══ AVAILABLE RECORDS ══
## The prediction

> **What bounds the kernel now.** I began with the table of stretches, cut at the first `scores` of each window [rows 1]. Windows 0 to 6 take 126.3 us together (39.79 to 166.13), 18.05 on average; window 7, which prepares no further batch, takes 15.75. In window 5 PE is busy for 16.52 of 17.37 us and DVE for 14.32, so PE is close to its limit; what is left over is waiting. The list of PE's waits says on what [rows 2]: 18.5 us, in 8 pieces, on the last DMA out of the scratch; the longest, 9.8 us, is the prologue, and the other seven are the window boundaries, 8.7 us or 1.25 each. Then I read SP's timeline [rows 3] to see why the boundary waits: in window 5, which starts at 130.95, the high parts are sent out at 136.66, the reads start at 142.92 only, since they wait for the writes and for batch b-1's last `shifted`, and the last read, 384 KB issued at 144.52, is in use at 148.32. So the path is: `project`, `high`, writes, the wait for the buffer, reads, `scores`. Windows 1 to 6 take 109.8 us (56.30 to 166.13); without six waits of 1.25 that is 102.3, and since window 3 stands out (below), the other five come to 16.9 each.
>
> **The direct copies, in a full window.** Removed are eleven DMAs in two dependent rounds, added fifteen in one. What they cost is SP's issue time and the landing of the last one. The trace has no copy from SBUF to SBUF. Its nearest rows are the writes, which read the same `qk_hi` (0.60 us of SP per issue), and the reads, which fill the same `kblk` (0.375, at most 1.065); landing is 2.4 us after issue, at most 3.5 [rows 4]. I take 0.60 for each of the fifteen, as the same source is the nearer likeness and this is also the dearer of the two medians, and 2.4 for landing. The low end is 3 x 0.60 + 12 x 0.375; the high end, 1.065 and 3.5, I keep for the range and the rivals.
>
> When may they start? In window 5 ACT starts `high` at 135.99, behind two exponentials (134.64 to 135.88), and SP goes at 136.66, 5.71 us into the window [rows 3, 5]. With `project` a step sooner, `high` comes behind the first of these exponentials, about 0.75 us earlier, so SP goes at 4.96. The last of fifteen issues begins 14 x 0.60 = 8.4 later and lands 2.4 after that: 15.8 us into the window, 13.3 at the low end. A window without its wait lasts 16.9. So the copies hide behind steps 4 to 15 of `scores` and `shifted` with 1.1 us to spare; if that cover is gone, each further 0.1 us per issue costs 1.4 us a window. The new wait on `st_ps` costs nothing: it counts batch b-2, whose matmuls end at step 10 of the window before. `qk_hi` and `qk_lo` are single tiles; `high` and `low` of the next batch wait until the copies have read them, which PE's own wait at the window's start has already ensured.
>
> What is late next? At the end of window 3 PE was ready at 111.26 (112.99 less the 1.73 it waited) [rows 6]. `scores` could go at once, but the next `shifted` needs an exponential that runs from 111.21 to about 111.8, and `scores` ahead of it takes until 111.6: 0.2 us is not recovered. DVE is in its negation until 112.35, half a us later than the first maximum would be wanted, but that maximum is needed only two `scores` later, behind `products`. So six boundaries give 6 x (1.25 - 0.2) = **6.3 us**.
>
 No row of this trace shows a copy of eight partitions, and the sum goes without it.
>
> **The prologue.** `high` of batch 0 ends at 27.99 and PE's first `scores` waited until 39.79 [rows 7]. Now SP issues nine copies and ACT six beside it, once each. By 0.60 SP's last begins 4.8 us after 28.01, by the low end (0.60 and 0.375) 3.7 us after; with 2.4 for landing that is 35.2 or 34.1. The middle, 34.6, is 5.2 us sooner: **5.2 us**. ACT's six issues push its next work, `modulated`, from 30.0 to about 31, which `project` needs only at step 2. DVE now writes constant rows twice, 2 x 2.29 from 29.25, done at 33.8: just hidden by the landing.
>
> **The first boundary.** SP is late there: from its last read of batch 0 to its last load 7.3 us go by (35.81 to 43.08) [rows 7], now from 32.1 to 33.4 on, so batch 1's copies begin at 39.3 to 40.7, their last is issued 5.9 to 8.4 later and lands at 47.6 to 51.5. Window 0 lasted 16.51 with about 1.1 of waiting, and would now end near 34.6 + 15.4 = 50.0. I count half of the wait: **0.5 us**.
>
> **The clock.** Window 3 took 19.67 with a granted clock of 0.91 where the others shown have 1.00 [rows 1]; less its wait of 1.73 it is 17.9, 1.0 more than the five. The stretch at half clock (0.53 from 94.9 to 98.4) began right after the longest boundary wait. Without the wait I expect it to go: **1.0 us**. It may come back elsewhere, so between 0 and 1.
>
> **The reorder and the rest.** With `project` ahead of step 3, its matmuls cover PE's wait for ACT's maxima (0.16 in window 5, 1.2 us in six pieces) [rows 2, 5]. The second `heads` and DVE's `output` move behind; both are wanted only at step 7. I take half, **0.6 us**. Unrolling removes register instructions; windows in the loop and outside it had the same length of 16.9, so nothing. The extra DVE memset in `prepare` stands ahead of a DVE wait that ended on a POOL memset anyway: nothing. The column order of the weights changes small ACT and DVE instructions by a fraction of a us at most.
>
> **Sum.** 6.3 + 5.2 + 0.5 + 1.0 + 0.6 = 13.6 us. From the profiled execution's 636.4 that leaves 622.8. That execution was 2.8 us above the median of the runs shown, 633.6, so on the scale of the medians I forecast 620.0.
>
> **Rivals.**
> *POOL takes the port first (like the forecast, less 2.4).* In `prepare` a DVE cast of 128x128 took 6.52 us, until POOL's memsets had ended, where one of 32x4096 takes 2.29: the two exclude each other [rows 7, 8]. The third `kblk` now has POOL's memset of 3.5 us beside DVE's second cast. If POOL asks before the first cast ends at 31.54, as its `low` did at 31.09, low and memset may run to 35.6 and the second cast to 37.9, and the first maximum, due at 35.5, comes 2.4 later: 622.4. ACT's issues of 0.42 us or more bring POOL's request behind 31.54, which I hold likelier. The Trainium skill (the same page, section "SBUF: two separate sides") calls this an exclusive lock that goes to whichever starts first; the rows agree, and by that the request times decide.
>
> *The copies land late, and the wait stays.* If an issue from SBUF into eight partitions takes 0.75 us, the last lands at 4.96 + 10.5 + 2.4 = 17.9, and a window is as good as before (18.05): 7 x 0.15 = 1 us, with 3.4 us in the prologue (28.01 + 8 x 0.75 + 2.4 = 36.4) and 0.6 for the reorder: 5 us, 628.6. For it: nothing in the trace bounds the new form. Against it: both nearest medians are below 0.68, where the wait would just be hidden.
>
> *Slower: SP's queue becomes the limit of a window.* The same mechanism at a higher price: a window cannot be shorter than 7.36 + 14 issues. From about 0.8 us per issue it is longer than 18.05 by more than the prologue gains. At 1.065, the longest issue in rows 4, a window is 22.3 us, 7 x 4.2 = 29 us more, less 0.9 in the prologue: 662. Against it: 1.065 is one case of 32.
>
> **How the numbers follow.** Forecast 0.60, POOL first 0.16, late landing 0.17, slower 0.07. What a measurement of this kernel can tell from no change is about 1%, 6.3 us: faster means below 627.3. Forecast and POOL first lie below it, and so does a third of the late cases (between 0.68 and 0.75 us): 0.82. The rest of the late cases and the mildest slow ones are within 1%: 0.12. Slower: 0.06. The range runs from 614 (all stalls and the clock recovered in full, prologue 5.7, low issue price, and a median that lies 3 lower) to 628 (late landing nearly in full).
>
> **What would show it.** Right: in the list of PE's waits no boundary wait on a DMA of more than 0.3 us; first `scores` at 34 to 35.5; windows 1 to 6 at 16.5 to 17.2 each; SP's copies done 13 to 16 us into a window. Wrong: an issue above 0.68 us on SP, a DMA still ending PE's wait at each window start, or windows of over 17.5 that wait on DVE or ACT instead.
═══
══ AVAILABLE RECORDS ══
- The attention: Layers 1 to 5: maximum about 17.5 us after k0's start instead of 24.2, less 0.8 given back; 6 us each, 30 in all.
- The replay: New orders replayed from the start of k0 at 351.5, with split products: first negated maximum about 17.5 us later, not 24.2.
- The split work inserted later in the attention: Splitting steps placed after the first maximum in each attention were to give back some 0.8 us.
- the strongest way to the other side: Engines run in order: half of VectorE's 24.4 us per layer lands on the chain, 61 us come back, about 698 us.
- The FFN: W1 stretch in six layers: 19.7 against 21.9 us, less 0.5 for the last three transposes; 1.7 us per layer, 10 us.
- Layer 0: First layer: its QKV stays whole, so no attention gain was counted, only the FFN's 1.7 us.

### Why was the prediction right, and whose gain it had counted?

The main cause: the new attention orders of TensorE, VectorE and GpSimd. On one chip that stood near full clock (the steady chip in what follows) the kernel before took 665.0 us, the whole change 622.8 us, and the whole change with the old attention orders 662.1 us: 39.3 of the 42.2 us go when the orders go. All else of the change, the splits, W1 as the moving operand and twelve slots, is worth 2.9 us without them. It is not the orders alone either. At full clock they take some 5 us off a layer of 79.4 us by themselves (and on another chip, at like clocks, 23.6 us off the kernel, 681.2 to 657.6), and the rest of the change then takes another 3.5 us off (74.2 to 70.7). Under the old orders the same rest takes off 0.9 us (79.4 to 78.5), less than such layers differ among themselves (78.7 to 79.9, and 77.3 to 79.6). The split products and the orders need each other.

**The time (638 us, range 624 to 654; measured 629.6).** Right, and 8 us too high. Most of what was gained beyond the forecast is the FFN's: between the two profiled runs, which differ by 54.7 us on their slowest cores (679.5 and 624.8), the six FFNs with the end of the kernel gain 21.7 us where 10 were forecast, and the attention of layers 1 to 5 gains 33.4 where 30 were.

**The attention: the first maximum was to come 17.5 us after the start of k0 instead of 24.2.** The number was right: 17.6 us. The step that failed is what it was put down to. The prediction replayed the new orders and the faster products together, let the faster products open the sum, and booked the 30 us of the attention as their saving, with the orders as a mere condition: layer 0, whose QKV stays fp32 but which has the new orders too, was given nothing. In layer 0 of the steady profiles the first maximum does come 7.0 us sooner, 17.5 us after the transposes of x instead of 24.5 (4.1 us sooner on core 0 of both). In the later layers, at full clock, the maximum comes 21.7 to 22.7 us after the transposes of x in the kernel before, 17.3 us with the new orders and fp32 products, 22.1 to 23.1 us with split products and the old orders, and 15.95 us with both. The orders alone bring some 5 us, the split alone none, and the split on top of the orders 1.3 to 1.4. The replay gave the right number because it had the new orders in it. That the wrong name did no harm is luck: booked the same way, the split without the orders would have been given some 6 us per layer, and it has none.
═══
EXERCISE:
Go through the records above and return every line that holds the string "them".

OUTPUT OF THE TASK:
> When may they start? In window 5 ACT starts `high` at 135.99, behind two exponentials (134.64 to 135.88), and SP goes at 136.66, 5.71 us into the window [rows 3, 5]. With `project` a step sooner, `high` comes behind the first of these exponentials, about 0.75 us earlier, so SP goes at 4.96. The last of fifteen issues begins 14 x 0.60 = 8.4 later and lands 2.4 after that: 15.8 us into the window, 13.3 at the low end. A window without its wait lasts 16.9. So the copies hide behind steps 4 to 15 of `scores` and `shifted` with 1.1 us to spare; if that cover is gone, each further 0.1 us per issue costs 1.4 us a window. The new wait on `st_ps` costs nothing: it counts batch b-2, whose matmuls end at step 10 of the window before. `qk_hi` and `qk_lo` are single tiles; `high` and `low` of the next batch wait until the copies have read them, which PE's own wait at the window's start has already ensured.
The main cause: the new attention orders of TensorE, VectorE and GpSimd. On one chip that stood near full clock (the steady chip in what follows) the kernel before took 665.0 us, the whole change 622.8 us, and the whole change with the old attention orders 662.1 us: 39.3 of the 42.2 us go when the orders go. All else of the change, the splits, W1 as the moving operand and twelve slots, is worth 2.9 us without them. It is not the orders alone either. At full clock they take some 5 us off a layer of 79.4 us by themselves (and on another chip, at like clocks, 23.6 us off the kernel, 681.2 to 657.6), and the rest of the change then takes another 3.5 us off (74.2 to 70.7). Under the old orders the same rest takes off 0.9 us (79.4 to 78.5), less than such layers differ among themselves (78.7 to 79.9, and 77.3 to 79.6). The split products and the orders need each other.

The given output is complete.